▶ _Exercise instructions_
Spot each line in the data below containing "program" and copy it.

:: Extracted information ::

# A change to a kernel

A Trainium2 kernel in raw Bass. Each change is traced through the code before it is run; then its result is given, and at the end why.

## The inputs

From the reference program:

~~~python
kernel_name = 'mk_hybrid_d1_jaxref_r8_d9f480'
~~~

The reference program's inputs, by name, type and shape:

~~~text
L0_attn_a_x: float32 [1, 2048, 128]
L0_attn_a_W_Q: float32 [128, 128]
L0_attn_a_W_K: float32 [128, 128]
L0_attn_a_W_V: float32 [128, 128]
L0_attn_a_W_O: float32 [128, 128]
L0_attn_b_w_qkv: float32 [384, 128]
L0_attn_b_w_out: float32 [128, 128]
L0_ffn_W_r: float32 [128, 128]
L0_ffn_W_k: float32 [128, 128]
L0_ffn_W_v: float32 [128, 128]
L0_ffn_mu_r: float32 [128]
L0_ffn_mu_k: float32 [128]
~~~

:::

▶ _Response below_
From the reference program:
The reference program's inputs, by name, type and shape:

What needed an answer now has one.